Saturday, July 29, 2017

Covert Redirect Vulnerability
-------------------------------------

Almost every business on the internet requires you to login. This is the way they secure and isolate your data from that of anybody else. It used to be that every site required its own username and password.
But this proliferated the number that you needed to remember. On the other hand, web protocols found it easy to delegate the login to a referral website as long as that website could authoritatively perform the user authentication.
This delegation now spanned to different companies and as with everything that is shared between businesses, soon an accepted version also called a standard was adopted. It was called OpenID and OAuth. The former performs authentication which is a way to say who you are and the latter performs authorization, which is a way to say what access policy is associated with you. If a store wants to know you intend to use its services, it would use the OpenID protocol to know the user between different services. If the store wanted to have access to your photos for publishing or printing, it would require OAuth.
When this process of redirecting user to a third party site to login can be compromised, it is referred to as a security vulnerability. One such issue was a serious CovertRedirect security related to OAuth 2.0 and OpenID These attacks might jeopardize the user to divulge information to a potential hacker. A covert redirect happens when a site relies on its partners and it does not validate the redirect URLs. It can generally be avoided with a whitelist of redirect URLs but many companies decline to do so because everyone must opt in or the white list doesn't mean anything. This is harder to enforce. The exploit does not need the user to complete the login because the identity itself is information.
The currency in this delegated login is usually a token. A token is an amalgamation of representations for user, client and a stamp of authority. The client is usually the provider that acts as the one requiring to grant access for certain resources. When this three-some information is brought together, in a token we can guarantee that it is valid. It is very similar to carrying an entitlement paper on a motorbike. That paper has the driver information, the vehicle information and a stamp of authority. Together, this gives assurance to law enforcement that the bike is not stolen.

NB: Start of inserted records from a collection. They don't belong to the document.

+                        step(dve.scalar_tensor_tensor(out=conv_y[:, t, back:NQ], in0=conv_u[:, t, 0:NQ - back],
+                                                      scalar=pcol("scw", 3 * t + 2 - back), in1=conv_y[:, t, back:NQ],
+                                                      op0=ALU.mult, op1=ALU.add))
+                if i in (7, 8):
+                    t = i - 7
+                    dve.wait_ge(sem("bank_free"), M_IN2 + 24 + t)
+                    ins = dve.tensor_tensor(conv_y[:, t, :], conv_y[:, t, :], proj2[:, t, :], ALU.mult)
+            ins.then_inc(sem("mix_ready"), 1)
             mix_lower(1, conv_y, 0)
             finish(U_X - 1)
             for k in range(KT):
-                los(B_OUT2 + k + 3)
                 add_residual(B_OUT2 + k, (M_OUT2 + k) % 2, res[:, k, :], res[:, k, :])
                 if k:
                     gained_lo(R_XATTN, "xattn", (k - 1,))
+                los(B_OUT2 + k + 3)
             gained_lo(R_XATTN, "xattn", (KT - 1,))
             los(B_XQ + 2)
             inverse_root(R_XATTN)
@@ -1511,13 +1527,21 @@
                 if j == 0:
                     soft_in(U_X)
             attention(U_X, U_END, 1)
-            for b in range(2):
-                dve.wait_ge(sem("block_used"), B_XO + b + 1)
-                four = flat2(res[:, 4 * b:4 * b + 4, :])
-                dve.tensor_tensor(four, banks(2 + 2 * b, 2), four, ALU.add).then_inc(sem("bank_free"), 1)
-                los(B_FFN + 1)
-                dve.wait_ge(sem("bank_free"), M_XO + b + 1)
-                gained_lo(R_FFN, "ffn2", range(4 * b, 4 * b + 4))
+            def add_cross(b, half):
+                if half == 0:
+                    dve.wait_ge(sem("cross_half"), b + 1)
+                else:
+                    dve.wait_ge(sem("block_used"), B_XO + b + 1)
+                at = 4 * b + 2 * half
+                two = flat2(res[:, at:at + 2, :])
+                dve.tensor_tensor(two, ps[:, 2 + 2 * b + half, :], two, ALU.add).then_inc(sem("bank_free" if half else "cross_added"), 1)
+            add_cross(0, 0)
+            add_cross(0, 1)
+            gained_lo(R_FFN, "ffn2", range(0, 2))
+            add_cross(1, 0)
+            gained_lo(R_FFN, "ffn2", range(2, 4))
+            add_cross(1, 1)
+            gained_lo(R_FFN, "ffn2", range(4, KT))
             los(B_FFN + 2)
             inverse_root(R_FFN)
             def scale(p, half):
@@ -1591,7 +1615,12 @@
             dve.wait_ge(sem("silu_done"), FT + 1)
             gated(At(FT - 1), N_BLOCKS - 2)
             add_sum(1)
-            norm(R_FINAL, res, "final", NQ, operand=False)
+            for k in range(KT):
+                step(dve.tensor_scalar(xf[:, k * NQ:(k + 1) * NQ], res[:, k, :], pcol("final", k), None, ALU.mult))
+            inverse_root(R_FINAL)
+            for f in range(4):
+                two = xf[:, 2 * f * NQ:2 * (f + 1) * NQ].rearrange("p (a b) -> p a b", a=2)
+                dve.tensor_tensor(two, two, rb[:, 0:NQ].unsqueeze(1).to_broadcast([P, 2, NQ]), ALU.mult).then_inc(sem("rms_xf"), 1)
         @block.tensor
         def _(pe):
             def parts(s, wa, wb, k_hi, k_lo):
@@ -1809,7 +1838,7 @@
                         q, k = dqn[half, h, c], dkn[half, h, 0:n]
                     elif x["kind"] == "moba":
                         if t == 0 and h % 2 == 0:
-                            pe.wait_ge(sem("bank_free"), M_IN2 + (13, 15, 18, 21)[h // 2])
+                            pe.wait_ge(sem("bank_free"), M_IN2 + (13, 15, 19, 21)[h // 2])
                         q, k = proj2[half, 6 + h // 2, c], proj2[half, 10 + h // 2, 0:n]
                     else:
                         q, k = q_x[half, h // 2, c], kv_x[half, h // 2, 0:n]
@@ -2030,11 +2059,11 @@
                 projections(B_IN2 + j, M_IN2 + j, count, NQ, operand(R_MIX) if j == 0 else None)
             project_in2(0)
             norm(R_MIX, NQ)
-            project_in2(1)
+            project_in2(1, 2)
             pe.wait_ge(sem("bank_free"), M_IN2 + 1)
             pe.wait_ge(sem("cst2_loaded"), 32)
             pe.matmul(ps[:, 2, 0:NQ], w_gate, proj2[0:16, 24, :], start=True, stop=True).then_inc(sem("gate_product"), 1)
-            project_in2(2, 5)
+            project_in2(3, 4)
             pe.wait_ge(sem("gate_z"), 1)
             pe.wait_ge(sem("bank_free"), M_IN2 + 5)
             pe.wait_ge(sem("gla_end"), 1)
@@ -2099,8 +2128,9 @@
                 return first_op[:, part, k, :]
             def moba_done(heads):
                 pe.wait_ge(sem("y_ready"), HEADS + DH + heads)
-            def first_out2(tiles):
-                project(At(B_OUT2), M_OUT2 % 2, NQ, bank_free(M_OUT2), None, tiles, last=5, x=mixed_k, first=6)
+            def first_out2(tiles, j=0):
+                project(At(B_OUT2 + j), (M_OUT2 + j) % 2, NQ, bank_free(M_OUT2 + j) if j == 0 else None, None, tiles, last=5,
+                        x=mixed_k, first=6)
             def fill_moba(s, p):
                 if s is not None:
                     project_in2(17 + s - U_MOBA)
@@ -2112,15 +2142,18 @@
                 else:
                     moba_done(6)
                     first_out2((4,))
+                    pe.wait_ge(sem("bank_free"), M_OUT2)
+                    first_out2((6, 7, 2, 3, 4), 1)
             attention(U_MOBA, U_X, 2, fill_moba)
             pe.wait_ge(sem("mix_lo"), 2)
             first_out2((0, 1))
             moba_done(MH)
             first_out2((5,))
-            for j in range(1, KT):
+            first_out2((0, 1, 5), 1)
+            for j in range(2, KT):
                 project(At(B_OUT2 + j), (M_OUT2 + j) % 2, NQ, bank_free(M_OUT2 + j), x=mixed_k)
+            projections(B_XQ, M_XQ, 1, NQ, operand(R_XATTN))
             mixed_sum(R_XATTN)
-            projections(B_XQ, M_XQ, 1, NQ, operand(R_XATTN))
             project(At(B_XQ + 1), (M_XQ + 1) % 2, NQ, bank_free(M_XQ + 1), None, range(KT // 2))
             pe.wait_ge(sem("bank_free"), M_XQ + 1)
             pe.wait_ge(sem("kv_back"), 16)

A webservice requiring a token needs to know which partner to redirect the customer to. However, if it does not validate the redirect uri, then it is hard to enforce whether the redirection is to a partner. That is why blessing the list of partners and making sure the referrals are to the partners only is sufficient practice. Often this can be mitigated by requiring the client to specify the redirect uri at the time of the registration with the identity provider. In the absence of enough trust in the redirect uri, this vulnerability may result.